Weekly Tips to Help You Write,

Publish & Promote Your Work 
 

A PLANNING GUIDE FOR

WRITING YOUR MEMOIR 
 

      In this last of a series of columns on writing a memoir, I’d like to go back to our discussions of last week, and reinforce the process of creating worthy vignettes and fleshing them out. Space did not allow me to discuss all that I had wanted to in that column.   

      If you recall, in step one in the process of creating your story you brainstormed all of the events and characters that you were able to recall. You followed that by writing simple vignettes to describe each. You then weeded out those that didn’t contribute to the essence of the story you planned to tell. What we didn’t discuss was the next step: fleshing out your remaining vignettes with greater detail and an improved quality of writing.  

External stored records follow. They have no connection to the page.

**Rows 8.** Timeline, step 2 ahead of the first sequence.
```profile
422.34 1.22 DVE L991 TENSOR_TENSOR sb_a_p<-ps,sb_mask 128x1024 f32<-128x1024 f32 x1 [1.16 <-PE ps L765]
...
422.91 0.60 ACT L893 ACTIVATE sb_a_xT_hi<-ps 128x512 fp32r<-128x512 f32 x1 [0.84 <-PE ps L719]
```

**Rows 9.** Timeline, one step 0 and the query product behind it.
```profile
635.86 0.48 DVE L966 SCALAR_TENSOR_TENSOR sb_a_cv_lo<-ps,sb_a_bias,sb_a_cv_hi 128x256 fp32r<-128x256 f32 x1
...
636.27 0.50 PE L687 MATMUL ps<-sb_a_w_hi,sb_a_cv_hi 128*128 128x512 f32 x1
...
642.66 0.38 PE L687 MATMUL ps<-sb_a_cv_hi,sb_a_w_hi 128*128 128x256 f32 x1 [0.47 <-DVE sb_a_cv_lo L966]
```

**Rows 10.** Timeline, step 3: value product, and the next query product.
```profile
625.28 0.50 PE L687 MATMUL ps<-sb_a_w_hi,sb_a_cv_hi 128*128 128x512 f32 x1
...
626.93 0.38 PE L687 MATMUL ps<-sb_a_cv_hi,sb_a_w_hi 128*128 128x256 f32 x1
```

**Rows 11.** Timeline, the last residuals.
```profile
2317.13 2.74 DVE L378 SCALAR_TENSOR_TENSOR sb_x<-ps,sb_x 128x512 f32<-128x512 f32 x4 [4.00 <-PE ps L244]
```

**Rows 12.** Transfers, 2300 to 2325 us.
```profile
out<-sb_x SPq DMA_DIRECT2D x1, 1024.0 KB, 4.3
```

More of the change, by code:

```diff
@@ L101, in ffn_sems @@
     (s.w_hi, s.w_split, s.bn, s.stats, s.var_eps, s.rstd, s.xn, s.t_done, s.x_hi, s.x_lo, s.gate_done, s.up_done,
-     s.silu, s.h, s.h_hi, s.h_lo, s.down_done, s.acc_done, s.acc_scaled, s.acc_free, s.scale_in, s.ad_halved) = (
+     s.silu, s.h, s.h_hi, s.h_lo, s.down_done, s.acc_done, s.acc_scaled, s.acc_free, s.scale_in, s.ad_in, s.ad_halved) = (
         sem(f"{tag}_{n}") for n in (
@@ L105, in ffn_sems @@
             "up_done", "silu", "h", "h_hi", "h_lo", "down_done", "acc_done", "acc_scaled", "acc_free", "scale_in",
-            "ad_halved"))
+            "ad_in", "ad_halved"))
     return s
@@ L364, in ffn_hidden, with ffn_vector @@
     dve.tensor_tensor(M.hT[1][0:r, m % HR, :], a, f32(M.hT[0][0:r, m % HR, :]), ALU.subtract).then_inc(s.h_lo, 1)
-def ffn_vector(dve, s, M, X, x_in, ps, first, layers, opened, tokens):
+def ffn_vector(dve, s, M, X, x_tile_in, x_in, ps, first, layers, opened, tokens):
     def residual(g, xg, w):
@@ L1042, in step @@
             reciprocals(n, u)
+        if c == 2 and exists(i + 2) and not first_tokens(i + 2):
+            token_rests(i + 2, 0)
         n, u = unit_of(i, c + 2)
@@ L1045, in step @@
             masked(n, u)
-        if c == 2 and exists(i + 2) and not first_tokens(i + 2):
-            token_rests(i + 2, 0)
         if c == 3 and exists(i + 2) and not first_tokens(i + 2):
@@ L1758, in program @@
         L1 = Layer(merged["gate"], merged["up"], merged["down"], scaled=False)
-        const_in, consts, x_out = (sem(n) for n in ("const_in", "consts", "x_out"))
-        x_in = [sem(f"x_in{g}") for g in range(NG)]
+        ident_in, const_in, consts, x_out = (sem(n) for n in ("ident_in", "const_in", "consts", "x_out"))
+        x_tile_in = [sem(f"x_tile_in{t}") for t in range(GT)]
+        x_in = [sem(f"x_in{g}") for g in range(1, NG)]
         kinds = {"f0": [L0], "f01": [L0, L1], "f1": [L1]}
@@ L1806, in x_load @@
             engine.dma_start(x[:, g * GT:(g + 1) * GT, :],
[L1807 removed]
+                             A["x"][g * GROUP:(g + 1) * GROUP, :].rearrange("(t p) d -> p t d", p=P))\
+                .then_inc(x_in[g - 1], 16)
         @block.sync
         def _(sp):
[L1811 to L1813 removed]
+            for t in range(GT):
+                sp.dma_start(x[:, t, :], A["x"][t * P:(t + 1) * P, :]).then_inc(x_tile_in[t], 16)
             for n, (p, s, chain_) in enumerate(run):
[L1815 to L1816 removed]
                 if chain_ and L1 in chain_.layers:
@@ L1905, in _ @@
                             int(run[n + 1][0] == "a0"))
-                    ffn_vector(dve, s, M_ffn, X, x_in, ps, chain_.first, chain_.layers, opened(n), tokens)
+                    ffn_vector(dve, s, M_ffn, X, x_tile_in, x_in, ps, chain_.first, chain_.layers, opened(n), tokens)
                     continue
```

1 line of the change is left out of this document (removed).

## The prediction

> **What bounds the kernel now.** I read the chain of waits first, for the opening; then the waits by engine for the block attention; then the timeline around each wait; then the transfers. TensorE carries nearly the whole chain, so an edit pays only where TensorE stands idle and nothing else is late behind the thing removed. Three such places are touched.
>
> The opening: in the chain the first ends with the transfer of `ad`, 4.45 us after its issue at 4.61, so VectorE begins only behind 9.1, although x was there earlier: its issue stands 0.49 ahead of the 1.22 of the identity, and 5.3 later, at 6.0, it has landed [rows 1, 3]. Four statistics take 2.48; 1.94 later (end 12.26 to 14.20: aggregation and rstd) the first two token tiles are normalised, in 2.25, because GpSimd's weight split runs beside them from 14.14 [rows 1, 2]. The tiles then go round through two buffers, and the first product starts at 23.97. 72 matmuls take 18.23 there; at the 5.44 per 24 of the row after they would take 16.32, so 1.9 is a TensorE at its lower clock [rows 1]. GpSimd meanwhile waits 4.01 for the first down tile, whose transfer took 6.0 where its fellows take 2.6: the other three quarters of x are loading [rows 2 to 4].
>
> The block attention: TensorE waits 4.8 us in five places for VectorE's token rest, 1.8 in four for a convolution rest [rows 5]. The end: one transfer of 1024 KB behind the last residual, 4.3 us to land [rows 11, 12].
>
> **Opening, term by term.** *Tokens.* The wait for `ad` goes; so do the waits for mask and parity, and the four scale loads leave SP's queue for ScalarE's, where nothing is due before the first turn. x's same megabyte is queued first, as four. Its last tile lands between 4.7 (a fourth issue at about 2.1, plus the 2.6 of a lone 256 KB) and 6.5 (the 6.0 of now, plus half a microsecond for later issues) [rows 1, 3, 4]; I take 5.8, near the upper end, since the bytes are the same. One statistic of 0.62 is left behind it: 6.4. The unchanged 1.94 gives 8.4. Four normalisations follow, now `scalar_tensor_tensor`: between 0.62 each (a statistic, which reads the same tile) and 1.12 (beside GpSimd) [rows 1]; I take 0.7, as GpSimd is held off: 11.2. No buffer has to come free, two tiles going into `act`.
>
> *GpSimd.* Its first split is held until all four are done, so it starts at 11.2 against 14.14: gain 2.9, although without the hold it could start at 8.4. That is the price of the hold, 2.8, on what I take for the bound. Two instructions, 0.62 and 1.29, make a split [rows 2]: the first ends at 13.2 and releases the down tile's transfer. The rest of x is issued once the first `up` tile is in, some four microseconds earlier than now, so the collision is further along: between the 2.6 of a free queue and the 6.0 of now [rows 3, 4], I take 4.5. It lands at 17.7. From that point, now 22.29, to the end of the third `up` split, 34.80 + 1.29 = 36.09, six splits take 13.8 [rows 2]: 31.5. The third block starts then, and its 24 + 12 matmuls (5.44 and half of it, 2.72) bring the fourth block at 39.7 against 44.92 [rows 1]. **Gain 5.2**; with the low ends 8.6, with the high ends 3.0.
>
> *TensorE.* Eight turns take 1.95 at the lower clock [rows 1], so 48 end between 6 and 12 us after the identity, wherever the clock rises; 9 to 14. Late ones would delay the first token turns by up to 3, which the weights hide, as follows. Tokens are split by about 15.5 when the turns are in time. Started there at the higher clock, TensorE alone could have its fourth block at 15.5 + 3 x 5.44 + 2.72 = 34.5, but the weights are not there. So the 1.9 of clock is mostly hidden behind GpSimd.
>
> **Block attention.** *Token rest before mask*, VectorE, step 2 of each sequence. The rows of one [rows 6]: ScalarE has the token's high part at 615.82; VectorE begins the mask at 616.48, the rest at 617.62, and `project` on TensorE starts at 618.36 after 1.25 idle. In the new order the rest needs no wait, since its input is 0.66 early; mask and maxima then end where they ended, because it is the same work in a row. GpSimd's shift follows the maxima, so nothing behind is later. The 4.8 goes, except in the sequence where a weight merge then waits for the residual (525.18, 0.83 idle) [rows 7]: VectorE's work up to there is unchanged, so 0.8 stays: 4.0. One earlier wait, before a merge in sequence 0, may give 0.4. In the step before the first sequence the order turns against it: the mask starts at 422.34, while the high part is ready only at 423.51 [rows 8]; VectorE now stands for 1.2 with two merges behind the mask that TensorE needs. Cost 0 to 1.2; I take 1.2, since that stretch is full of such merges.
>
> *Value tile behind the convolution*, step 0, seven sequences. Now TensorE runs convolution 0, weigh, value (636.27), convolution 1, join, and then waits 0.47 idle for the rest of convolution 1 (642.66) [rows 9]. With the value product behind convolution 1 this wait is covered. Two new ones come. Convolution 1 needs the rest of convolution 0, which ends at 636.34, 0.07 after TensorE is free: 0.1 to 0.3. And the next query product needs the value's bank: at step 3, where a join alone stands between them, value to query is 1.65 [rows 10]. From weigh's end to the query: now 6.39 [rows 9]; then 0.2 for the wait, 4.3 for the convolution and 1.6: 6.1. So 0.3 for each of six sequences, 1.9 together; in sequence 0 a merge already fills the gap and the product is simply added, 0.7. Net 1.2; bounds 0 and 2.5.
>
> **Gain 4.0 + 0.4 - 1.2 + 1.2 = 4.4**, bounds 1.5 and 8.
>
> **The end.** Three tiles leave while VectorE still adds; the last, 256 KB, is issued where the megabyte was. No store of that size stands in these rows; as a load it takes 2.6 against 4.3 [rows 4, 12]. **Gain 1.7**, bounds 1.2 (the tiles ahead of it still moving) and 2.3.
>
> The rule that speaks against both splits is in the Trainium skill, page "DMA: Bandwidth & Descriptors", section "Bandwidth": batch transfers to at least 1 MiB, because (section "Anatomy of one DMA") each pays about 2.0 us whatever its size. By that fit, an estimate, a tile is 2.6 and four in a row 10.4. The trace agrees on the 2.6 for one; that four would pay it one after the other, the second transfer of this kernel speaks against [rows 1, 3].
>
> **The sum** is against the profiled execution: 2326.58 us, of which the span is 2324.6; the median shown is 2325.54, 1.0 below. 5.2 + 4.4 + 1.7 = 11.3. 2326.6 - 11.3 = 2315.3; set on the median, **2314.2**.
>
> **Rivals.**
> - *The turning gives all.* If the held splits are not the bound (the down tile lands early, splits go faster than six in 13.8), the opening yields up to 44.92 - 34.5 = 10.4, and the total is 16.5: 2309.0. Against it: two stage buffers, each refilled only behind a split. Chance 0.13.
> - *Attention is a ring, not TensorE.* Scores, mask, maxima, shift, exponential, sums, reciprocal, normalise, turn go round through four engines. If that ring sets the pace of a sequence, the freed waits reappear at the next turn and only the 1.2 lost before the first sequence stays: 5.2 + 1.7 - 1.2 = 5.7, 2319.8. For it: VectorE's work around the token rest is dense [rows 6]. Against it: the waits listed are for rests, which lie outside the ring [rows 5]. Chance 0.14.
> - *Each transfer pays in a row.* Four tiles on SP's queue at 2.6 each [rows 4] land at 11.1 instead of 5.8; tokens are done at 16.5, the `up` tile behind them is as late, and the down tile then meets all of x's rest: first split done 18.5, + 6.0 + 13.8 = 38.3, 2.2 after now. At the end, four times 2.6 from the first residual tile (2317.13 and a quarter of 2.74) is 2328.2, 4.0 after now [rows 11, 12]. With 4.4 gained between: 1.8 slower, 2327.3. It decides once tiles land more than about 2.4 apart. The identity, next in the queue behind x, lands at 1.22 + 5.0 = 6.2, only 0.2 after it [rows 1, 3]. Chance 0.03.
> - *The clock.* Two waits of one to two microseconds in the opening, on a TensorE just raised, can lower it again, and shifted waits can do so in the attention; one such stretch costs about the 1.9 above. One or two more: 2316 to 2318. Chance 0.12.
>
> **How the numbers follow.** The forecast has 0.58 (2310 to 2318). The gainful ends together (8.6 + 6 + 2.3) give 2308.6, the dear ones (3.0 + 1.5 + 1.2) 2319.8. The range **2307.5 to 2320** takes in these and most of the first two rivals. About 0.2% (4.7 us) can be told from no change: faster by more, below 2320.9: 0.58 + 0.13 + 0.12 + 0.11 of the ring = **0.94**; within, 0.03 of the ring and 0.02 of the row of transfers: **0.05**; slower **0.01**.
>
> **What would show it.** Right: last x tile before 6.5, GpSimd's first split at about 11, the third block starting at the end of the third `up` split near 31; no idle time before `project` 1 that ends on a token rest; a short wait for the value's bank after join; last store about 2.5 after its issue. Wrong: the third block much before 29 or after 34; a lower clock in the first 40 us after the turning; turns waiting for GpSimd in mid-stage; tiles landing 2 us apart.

      Each vignettes represents a portion of the brick and mortar with which you are going to structure your memoir. Just as brick work requires great care aligning each score and meticulous pointing to create a first class result, so your vignettes demand editing and polishing. The verbal mortar that holds them together must be smooth. Each transition must flow.  

Capturing Every Nuance 

      Composing your vignettes certainly helped you to gain a finer grasp of each event and each character you wrote about. I am sure your memory was refreshed over and over again as you assembled all of this information. Now that your recall has been stimulated and you have a much better grasp on the content, it is time to expand your vignette by exploring every aspect of the events and of each character just as you would if you were writing a novel. That will allow you to enrich your vignettes before you incorporate them into the book. To help you with your analysis, I am including two questionnaires, one for events and the other for characters. 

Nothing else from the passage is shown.